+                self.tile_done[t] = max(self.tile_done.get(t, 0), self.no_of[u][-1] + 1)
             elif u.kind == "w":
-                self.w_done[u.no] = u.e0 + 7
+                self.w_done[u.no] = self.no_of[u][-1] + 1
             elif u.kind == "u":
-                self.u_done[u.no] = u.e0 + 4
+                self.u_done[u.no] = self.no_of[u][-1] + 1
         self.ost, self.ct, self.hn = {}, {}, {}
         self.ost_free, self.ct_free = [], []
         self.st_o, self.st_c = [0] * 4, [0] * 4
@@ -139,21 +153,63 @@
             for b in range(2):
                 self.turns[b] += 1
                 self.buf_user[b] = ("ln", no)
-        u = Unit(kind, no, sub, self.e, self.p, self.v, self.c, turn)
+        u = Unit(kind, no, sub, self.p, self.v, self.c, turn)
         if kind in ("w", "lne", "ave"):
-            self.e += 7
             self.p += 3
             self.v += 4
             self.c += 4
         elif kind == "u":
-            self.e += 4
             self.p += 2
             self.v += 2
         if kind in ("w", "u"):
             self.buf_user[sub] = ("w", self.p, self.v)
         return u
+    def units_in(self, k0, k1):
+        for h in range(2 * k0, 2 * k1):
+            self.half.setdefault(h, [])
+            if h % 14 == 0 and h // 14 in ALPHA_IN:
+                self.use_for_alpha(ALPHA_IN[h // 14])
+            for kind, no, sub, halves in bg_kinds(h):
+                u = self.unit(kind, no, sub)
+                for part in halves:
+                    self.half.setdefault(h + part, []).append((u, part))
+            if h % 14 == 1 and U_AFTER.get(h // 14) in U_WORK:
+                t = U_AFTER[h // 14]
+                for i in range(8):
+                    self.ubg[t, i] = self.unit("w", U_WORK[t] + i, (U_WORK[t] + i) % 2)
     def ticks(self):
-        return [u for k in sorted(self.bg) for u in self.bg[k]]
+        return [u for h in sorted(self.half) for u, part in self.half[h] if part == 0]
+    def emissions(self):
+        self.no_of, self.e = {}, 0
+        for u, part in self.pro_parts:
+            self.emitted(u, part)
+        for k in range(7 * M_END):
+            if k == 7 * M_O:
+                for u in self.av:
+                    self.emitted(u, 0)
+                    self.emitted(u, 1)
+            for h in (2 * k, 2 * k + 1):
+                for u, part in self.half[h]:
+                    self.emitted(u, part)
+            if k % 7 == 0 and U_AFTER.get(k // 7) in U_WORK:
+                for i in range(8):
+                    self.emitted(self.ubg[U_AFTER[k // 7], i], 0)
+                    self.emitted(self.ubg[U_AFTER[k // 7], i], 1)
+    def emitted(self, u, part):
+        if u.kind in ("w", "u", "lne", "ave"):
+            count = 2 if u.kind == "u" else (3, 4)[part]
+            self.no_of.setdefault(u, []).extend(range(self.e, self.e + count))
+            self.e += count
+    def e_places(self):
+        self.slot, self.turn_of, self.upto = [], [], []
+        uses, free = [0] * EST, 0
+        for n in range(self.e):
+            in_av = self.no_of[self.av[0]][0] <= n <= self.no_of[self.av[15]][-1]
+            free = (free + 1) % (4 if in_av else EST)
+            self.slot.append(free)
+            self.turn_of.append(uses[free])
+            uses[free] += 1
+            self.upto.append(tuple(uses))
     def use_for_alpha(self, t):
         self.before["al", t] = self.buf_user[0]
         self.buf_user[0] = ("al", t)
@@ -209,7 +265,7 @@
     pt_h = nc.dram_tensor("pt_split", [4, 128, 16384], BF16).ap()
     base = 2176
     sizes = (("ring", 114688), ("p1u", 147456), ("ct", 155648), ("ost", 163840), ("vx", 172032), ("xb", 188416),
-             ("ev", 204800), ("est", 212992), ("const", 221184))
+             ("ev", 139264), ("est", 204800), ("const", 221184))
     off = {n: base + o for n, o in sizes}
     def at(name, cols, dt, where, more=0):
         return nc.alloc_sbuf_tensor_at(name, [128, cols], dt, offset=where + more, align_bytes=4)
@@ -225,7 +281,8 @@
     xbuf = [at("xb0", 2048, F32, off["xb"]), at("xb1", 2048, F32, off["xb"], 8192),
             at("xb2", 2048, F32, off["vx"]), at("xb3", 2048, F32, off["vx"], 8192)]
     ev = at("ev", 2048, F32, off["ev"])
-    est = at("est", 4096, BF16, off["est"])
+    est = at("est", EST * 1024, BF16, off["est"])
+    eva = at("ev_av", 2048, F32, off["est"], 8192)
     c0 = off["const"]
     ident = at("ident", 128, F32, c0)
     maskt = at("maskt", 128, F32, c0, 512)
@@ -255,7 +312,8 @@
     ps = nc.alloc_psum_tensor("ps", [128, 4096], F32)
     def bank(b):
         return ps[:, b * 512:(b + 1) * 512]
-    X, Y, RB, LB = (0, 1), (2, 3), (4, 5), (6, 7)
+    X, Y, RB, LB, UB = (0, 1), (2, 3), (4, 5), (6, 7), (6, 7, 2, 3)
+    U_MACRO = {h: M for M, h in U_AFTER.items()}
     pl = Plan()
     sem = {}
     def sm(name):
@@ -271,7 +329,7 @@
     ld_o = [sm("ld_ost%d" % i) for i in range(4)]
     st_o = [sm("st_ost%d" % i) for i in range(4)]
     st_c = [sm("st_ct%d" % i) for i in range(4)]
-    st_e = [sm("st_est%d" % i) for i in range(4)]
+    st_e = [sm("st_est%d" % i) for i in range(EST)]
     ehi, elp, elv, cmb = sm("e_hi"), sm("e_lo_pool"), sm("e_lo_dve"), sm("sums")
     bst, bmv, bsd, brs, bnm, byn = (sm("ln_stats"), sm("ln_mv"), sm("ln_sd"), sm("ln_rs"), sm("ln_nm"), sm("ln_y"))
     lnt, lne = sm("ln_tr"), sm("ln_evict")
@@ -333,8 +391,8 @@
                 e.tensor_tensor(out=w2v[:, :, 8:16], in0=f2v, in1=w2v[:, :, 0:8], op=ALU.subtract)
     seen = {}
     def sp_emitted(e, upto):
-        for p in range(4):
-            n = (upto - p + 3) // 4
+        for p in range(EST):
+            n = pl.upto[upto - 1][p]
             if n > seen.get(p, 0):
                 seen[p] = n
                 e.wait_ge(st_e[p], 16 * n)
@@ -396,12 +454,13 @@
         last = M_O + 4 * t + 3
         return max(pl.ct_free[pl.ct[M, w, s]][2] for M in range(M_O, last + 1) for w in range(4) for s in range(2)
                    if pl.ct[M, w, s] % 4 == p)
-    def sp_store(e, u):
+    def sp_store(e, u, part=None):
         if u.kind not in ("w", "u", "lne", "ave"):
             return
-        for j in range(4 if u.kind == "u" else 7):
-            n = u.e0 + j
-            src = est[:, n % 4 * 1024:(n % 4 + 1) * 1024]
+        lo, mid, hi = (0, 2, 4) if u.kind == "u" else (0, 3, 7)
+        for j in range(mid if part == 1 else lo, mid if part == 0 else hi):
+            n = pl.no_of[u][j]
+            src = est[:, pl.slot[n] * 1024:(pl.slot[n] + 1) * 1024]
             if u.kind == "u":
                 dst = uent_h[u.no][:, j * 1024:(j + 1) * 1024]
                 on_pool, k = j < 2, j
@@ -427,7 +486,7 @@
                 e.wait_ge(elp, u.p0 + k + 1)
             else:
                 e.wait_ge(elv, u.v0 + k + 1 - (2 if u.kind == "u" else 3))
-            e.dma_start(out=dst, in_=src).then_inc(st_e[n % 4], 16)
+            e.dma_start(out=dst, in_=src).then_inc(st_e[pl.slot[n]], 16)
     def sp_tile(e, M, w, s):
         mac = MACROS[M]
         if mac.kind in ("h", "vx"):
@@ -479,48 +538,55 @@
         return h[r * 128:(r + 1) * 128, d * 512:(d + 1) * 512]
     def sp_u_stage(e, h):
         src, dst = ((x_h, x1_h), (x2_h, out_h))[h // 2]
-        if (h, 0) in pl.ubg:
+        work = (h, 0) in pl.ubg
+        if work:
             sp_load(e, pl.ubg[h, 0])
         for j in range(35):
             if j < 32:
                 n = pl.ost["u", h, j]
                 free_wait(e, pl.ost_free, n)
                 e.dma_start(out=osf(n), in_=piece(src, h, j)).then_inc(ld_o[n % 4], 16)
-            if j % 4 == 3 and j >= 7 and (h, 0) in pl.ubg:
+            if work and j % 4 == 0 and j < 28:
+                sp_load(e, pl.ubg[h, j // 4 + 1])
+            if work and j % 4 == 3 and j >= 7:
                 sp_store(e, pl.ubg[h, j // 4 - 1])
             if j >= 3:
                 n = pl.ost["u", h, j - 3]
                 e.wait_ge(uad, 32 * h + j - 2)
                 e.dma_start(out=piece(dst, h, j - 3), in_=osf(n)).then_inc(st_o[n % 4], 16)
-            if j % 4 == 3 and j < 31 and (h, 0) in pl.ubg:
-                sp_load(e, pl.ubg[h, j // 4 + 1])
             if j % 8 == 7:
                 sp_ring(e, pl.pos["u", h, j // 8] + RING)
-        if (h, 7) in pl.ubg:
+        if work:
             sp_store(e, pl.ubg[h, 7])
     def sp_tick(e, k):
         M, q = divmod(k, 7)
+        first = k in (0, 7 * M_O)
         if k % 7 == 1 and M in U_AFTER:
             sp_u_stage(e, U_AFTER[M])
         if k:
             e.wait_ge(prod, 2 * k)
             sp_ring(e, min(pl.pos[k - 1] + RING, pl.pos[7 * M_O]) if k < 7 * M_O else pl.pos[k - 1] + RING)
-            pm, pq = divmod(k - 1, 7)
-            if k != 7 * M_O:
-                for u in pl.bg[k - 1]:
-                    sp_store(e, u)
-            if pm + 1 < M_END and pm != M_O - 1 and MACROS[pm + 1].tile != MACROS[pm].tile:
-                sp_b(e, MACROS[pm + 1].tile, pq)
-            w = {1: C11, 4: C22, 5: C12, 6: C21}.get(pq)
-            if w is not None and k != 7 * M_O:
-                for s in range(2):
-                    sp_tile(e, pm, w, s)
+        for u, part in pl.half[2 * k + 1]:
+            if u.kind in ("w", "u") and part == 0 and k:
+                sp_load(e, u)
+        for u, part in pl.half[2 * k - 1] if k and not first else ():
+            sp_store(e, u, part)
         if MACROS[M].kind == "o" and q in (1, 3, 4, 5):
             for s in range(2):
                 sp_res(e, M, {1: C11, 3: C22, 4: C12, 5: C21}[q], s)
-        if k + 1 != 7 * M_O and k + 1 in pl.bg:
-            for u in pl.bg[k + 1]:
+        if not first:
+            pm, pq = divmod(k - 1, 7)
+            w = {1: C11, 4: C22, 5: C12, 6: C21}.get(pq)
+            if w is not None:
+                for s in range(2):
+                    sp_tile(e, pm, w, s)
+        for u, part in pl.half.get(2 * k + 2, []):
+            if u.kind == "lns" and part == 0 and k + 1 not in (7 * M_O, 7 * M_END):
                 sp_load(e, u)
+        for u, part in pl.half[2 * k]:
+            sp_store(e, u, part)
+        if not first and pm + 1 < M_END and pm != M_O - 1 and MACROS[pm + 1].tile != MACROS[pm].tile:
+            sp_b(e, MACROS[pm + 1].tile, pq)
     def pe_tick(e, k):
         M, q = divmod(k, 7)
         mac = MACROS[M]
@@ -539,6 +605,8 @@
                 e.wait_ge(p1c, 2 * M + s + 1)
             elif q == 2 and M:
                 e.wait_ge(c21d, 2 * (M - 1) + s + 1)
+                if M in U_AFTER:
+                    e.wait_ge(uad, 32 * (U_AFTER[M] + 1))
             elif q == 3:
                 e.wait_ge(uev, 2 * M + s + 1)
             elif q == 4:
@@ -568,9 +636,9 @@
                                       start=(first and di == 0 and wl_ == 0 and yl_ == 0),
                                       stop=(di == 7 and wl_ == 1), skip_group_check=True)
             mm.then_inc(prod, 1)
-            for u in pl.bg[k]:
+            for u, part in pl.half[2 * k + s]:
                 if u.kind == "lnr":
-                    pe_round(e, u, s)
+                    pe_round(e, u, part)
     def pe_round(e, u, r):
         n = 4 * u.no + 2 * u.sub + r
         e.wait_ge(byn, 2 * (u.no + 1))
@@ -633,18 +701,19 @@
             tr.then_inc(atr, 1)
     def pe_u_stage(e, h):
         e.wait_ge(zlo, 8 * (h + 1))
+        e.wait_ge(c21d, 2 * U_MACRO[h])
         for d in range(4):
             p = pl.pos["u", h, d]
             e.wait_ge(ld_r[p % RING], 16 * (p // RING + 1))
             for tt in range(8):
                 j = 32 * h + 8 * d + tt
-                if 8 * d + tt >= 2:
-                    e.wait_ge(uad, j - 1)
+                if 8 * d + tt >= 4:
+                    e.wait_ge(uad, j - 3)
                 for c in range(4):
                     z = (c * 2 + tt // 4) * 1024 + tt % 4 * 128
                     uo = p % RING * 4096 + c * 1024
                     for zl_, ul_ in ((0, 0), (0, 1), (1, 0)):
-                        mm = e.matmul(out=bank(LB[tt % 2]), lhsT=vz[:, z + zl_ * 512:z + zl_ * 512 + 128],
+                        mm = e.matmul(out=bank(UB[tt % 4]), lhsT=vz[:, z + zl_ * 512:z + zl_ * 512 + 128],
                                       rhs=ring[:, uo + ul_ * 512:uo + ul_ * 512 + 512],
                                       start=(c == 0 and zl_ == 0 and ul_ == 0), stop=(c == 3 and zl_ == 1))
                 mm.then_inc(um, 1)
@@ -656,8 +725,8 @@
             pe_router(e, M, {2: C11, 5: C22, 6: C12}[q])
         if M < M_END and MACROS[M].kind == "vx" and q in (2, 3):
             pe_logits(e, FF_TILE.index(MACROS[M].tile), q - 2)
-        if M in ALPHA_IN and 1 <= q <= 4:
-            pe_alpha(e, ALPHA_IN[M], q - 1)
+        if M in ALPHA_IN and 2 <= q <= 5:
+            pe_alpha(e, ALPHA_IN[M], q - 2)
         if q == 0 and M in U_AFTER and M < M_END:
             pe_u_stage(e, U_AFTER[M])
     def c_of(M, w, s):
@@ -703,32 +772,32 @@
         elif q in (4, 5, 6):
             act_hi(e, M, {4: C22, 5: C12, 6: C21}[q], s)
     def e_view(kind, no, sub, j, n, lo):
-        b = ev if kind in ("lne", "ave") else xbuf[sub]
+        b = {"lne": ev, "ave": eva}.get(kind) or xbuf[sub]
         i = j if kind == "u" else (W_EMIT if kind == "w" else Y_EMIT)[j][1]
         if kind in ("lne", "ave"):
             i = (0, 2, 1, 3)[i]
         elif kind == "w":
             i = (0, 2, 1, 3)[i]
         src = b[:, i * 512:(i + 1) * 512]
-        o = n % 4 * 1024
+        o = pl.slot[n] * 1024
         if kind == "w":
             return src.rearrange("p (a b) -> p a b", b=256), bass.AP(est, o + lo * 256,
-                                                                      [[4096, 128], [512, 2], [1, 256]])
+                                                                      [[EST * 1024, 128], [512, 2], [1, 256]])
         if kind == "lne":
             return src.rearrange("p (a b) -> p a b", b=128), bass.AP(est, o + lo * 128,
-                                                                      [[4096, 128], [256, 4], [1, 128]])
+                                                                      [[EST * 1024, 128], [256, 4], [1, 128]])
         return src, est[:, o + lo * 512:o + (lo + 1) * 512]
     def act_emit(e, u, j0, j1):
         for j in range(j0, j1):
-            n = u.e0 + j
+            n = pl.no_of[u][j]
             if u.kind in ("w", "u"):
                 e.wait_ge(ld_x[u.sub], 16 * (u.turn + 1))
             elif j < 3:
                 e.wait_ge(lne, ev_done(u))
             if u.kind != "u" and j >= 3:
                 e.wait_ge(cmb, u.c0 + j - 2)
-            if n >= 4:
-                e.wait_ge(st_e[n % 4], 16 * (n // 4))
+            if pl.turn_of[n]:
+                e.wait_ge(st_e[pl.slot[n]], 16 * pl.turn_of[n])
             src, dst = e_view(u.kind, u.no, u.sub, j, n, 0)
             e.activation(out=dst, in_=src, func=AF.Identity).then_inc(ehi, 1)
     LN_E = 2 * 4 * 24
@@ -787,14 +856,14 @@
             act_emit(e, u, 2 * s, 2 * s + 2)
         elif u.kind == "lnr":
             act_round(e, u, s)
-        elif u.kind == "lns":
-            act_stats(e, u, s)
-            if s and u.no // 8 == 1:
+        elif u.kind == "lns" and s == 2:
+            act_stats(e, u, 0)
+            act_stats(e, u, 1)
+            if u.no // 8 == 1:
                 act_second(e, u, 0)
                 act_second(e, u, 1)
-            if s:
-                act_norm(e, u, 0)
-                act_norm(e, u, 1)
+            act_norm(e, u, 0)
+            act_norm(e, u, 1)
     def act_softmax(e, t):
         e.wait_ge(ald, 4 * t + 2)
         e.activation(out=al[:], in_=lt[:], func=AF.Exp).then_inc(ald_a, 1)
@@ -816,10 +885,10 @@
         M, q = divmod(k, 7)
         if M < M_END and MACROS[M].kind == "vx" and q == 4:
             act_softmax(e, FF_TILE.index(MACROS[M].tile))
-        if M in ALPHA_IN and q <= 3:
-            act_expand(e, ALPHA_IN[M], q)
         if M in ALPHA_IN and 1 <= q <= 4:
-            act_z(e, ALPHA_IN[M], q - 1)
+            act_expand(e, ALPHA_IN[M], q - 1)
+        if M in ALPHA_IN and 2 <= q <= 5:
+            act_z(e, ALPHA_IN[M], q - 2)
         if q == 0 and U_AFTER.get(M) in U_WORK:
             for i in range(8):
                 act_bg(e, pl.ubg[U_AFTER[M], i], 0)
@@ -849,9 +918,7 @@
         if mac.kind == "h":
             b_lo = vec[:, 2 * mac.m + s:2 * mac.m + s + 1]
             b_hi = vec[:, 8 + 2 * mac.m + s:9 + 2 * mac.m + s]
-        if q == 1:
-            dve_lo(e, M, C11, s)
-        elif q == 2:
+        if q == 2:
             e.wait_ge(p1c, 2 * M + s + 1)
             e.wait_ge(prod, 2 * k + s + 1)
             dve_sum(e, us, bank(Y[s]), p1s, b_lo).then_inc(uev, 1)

****************************************

_What is being asked_
In the entries above, find the line with "self.st_o, self.st_c = [0]" and the line with "self.e += 4", then set down exactly those two and every line between them, nothing else.

_The answer_
         self.st_o, self.st_c = [0] * 4, [0] * 4
@@ -139,21 +153,63 @@
             for b in range(2):
                 self.turns[b] += 1
                 self.buf_user[b] = ("ln", no)
-        u = Unit(kind, no, sub, self.e, self.p, self.v, self.c, turn)
+        u = Unit(kind, no, sub, self.p, self.v, self.c, turn)
         if kind in ("w", "lne", "ave"):
-            self.e += 7
             self.p += 3
             self.v += 4
             self.c += 4
         elif kind == "u":
-            self.e += 4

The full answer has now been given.